[THE RECORDS]
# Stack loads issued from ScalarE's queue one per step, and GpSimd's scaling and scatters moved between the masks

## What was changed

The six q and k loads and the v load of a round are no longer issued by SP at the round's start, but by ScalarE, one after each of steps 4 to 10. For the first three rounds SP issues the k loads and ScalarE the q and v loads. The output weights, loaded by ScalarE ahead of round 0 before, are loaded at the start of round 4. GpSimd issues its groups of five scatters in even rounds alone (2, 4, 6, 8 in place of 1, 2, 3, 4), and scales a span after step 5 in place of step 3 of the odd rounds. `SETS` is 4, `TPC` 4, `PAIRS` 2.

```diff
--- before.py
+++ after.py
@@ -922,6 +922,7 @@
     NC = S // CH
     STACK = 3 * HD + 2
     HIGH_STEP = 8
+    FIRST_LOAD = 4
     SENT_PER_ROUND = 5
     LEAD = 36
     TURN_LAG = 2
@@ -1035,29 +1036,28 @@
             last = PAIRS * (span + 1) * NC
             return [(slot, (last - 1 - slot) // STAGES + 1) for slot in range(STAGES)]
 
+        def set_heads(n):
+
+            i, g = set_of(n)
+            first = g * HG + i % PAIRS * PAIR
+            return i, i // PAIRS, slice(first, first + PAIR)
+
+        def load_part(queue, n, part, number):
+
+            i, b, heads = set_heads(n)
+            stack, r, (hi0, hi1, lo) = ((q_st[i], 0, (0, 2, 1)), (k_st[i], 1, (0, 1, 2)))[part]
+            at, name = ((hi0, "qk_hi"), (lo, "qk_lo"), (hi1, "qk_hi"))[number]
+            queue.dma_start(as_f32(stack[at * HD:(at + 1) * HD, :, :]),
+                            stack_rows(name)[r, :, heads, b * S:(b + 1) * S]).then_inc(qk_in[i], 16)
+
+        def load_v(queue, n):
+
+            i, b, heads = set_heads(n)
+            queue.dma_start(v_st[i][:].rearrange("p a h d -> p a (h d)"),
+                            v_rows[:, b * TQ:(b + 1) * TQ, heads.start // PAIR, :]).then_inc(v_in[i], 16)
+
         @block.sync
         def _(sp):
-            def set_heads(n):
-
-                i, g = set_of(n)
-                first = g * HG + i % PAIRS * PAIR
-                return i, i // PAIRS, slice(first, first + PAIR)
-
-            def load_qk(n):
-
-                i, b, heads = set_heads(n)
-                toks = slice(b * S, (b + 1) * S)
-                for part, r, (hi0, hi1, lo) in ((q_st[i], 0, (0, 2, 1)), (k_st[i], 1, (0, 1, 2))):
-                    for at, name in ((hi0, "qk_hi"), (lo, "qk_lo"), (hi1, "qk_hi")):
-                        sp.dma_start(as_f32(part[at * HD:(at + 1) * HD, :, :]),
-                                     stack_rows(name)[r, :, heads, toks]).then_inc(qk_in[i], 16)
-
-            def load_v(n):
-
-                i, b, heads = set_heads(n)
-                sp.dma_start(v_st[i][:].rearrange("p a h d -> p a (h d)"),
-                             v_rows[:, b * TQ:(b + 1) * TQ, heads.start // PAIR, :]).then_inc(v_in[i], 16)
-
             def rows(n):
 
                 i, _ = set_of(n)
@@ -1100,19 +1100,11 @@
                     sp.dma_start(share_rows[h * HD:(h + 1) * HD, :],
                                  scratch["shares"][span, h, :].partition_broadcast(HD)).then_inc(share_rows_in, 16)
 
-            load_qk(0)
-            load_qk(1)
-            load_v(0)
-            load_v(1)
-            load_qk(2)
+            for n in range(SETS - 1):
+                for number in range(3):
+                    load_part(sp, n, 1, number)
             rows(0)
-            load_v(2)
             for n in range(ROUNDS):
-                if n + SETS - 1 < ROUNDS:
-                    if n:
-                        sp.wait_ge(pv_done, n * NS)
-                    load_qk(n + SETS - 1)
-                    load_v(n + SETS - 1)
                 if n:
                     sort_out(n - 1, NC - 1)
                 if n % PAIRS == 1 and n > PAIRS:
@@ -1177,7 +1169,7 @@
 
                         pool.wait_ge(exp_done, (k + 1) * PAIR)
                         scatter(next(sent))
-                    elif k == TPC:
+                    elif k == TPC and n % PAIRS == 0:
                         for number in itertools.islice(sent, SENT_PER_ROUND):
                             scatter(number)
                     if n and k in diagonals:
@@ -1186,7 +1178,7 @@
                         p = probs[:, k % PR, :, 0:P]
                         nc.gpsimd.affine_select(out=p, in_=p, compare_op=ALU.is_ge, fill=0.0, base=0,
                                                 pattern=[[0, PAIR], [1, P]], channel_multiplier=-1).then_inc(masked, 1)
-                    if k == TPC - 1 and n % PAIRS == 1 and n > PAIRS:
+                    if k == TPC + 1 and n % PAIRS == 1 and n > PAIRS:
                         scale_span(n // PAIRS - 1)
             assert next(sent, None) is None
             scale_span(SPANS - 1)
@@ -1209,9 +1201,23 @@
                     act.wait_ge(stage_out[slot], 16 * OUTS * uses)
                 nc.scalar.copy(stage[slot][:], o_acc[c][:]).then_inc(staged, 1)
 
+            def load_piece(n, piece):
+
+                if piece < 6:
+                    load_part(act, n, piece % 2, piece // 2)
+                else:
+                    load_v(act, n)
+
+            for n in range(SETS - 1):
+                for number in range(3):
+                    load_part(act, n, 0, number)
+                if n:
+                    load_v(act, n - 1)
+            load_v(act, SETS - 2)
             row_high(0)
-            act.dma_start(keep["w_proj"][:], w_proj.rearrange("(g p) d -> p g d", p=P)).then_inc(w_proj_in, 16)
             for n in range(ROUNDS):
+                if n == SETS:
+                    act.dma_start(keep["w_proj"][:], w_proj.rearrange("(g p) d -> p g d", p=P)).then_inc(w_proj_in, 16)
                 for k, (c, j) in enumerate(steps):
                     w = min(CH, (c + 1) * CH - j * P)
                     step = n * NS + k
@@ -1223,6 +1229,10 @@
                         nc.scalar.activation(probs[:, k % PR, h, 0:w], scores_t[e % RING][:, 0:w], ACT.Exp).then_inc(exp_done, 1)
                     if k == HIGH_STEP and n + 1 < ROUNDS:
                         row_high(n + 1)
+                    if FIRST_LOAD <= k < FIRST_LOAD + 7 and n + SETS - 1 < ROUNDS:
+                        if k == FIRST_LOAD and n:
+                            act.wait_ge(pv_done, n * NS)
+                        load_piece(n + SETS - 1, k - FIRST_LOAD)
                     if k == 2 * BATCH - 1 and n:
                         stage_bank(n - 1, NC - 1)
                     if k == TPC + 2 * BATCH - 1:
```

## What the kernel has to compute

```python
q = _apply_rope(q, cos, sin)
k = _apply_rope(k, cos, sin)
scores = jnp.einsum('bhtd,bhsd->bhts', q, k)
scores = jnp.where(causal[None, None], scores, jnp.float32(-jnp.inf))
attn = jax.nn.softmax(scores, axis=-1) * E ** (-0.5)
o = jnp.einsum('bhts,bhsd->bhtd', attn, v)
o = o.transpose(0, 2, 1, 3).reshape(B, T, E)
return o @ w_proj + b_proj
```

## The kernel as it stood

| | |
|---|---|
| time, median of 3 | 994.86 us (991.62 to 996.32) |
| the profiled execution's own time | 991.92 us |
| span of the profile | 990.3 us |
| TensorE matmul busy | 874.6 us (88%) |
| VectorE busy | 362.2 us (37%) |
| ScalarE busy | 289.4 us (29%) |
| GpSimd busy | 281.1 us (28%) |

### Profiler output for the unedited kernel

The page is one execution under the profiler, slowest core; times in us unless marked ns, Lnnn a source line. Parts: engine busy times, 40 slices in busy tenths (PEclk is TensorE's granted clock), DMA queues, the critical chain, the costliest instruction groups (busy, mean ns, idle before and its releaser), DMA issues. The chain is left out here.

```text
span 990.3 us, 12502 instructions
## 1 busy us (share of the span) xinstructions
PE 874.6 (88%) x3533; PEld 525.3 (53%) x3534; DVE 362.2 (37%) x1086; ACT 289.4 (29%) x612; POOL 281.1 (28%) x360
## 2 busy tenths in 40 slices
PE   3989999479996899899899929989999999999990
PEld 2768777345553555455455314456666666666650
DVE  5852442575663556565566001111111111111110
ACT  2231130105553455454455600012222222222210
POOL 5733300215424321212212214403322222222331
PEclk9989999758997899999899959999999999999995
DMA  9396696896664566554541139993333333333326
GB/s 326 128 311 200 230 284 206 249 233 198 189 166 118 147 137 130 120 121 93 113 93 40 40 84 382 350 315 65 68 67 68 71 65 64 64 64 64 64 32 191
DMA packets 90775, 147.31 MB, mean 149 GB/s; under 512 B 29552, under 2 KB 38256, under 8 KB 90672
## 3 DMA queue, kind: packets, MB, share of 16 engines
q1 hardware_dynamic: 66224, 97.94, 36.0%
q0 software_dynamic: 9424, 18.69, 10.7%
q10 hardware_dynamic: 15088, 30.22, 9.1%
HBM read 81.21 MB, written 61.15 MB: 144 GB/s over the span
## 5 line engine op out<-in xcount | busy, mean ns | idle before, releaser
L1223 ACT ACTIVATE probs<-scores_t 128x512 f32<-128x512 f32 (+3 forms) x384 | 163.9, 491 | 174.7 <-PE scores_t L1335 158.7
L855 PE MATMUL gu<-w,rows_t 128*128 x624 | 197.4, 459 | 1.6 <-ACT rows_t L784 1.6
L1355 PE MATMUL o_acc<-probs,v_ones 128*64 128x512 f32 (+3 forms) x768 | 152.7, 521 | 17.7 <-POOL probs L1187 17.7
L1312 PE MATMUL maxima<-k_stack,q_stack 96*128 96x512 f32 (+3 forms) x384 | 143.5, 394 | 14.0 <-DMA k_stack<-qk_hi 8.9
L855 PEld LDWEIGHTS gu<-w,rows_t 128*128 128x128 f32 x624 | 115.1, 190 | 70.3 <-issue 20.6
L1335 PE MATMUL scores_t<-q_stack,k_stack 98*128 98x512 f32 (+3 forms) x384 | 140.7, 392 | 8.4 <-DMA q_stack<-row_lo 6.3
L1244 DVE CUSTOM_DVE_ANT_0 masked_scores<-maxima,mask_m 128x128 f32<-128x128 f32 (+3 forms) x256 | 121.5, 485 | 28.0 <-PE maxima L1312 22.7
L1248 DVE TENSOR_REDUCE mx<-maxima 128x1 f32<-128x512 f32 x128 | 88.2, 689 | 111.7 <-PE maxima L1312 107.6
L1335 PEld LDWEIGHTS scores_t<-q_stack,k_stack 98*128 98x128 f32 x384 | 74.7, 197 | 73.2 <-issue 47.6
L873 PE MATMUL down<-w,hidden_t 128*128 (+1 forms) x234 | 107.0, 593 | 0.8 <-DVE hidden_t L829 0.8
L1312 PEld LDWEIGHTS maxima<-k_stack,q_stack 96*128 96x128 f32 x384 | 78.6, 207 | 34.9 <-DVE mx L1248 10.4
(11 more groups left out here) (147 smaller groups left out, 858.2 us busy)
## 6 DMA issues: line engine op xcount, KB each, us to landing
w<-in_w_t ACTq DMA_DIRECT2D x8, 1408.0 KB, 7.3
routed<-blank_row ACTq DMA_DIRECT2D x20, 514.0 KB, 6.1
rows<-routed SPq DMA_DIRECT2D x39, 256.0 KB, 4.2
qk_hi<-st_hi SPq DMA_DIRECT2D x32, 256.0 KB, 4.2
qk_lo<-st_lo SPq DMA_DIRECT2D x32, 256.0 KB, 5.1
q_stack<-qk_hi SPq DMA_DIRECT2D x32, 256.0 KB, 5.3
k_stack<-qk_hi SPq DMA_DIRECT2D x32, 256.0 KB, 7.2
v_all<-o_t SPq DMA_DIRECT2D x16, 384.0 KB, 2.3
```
[/THE RECORDS]
[THE RECORDS]
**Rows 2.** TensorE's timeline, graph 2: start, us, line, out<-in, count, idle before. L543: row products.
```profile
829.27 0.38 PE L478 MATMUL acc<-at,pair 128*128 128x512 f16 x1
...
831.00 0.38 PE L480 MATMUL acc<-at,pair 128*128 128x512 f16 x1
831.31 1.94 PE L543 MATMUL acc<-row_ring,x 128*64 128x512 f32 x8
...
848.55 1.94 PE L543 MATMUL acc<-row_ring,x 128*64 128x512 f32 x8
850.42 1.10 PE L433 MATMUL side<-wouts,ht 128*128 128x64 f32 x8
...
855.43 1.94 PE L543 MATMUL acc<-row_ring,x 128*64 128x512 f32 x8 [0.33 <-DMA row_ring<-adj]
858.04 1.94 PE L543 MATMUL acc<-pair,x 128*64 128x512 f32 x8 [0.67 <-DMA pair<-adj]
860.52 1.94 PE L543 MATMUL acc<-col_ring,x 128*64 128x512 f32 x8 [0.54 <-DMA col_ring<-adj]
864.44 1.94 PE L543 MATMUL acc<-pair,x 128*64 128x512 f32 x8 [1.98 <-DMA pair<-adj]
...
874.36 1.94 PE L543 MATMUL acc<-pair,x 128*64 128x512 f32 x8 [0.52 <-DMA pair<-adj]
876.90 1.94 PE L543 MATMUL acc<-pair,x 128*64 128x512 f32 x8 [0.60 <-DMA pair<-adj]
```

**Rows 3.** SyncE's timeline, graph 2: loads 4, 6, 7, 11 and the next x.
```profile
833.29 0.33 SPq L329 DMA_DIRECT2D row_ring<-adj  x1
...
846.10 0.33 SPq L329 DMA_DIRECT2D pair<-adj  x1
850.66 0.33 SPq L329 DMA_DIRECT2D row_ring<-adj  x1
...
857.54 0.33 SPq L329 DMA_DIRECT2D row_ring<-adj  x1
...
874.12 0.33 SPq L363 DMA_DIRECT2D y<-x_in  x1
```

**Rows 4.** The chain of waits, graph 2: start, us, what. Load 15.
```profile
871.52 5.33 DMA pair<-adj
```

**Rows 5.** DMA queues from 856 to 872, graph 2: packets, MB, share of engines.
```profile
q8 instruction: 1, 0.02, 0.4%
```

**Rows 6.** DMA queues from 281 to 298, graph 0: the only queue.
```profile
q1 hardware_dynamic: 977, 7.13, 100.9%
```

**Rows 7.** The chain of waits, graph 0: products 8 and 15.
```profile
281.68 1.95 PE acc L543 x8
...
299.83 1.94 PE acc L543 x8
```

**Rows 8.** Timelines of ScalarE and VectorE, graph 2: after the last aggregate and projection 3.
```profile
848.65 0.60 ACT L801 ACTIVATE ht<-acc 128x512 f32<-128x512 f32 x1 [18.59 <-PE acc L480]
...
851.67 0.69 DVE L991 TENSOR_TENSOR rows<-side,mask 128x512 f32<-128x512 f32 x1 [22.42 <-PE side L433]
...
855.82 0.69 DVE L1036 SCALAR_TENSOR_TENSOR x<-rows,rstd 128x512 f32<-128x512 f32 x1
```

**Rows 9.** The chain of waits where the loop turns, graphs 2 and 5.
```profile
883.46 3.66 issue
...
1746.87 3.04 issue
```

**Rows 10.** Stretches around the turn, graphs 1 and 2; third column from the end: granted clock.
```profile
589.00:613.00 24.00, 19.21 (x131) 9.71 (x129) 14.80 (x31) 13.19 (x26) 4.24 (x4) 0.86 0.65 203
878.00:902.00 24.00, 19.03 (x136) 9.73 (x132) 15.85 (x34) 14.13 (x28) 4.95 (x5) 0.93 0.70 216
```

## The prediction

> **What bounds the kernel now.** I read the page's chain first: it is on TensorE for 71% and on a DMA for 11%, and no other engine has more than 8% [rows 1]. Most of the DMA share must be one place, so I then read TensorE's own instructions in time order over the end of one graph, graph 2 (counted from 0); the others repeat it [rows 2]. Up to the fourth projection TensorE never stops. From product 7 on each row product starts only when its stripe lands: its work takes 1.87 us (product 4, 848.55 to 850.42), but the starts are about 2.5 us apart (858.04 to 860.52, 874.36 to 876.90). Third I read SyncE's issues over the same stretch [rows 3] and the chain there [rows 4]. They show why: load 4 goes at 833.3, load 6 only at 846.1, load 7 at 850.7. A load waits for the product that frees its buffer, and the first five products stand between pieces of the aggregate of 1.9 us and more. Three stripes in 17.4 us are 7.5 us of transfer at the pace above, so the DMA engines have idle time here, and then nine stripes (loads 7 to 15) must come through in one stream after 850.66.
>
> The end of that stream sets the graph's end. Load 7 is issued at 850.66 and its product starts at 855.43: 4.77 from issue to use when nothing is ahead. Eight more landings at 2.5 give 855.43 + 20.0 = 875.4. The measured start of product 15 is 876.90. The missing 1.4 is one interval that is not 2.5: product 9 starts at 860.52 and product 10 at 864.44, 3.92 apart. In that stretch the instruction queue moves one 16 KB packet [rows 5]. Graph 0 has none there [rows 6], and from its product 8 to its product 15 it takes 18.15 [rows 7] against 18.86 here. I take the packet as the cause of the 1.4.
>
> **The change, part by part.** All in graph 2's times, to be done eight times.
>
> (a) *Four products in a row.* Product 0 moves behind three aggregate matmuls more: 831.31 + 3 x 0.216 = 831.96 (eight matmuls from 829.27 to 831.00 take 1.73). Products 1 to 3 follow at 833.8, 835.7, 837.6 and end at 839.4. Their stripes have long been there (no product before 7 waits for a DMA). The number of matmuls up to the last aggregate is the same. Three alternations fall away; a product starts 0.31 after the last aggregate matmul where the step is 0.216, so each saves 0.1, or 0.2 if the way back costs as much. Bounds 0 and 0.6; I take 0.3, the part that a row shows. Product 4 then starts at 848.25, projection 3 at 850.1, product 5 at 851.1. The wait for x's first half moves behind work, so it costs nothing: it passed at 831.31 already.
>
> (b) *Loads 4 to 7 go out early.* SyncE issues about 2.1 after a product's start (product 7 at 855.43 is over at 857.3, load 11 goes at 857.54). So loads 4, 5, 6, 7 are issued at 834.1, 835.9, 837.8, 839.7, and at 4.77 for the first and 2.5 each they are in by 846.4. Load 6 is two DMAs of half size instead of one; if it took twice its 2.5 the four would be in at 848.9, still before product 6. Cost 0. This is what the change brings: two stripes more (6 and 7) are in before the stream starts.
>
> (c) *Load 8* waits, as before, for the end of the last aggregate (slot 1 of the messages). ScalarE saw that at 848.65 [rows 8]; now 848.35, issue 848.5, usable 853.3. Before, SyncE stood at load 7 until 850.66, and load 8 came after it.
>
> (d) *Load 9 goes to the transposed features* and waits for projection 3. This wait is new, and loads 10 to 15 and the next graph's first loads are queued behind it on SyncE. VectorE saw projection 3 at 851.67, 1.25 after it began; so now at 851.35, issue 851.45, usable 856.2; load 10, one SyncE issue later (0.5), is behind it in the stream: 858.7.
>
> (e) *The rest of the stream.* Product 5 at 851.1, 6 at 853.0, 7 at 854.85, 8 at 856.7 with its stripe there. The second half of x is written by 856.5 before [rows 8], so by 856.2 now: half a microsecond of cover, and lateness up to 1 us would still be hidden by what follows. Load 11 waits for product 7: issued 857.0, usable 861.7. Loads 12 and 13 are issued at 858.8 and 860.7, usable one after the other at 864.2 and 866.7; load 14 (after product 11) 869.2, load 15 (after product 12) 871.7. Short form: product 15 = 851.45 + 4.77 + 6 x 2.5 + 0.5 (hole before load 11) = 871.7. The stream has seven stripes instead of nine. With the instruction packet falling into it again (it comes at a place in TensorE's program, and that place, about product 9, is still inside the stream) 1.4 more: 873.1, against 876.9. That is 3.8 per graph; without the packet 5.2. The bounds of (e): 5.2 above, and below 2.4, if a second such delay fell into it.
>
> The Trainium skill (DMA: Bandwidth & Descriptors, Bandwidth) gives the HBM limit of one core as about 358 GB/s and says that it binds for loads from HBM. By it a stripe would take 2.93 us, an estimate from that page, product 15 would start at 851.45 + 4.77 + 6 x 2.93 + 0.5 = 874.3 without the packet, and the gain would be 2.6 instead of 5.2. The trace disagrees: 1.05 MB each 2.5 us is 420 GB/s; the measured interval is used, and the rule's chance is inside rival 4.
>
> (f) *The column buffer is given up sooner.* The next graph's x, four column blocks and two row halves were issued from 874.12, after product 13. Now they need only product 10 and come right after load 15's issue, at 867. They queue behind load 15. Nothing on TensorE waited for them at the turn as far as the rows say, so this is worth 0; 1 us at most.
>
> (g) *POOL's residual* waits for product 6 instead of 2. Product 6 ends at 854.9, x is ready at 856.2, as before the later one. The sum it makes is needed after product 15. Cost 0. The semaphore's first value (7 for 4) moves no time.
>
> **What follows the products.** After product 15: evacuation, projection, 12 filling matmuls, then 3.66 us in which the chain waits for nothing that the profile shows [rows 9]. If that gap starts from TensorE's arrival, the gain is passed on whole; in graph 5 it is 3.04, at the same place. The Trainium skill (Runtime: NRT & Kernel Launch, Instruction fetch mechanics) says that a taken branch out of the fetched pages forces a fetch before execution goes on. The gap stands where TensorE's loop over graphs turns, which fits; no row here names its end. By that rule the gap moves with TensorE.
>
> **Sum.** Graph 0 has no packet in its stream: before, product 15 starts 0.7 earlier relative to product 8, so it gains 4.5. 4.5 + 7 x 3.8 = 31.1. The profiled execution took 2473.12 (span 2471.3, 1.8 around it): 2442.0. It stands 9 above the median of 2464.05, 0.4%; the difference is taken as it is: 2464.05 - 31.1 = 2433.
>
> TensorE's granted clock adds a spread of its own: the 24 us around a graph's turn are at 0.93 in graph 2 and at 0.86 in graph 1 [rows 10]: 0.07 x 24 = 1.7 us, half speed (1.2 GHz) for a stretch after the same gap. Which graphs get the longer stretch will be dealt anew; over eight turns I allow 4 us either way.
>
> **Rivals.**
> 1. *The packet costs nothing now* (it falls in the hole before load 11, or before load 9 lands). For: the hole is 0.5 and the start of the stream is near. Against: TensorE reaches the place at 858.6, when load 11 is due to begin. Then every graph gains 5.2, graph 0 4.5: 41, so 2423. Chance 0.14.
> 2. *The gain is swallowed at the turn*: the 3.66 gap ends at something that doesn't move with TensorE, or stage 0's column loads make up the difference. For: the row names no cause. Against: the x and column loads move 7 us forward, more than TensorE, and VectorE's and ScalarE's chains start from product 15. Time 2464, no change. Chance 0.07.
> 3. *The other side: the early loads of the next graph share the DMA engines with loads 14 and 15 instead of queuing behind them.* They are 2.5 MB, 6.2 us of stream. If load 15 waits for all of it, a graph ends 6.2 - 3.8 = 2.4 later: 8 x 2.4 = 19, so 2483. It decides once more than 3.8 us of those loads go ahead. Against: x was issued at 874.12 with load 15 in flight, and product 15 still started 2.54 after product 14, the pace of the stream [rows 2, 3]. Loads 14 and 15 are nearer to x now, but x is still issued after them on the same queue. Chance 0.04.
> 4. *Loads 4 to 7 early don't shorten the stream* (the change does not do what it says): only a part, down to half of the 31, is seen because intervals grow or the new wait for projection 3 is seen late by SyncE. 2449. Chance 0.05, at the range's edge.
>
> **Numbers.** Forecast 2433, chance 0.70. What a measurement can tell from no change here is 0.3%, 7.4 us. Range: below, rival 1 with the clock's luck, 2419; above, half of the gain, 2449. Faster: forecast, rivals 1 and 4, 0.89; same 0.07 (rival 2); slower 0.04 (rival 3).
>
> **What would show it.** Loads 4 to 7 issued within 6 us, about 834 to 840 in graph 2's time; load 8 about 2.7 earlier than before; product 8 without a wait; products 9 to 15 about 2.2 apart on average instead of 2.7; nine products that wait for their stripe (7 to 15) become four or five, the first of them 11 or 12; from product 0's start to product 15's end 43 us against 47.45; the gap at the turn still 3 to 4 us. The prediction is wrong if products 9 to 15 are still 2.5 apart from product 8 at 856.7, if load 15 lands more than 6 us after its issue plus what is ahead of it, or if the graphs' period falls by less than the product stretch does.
[/THE RECORDS]
### WHAT TO WORK ON
Set aside each line above that includes the string "routed" and report it.

### COMPLETED EXERCISE
routed<-blank_row ACTq DMA_DIRECT2D x20, 514.0 KB, 6.1
rows<-routed SPq DMA_DIRECT2D x39, 256.0 KB, 4.2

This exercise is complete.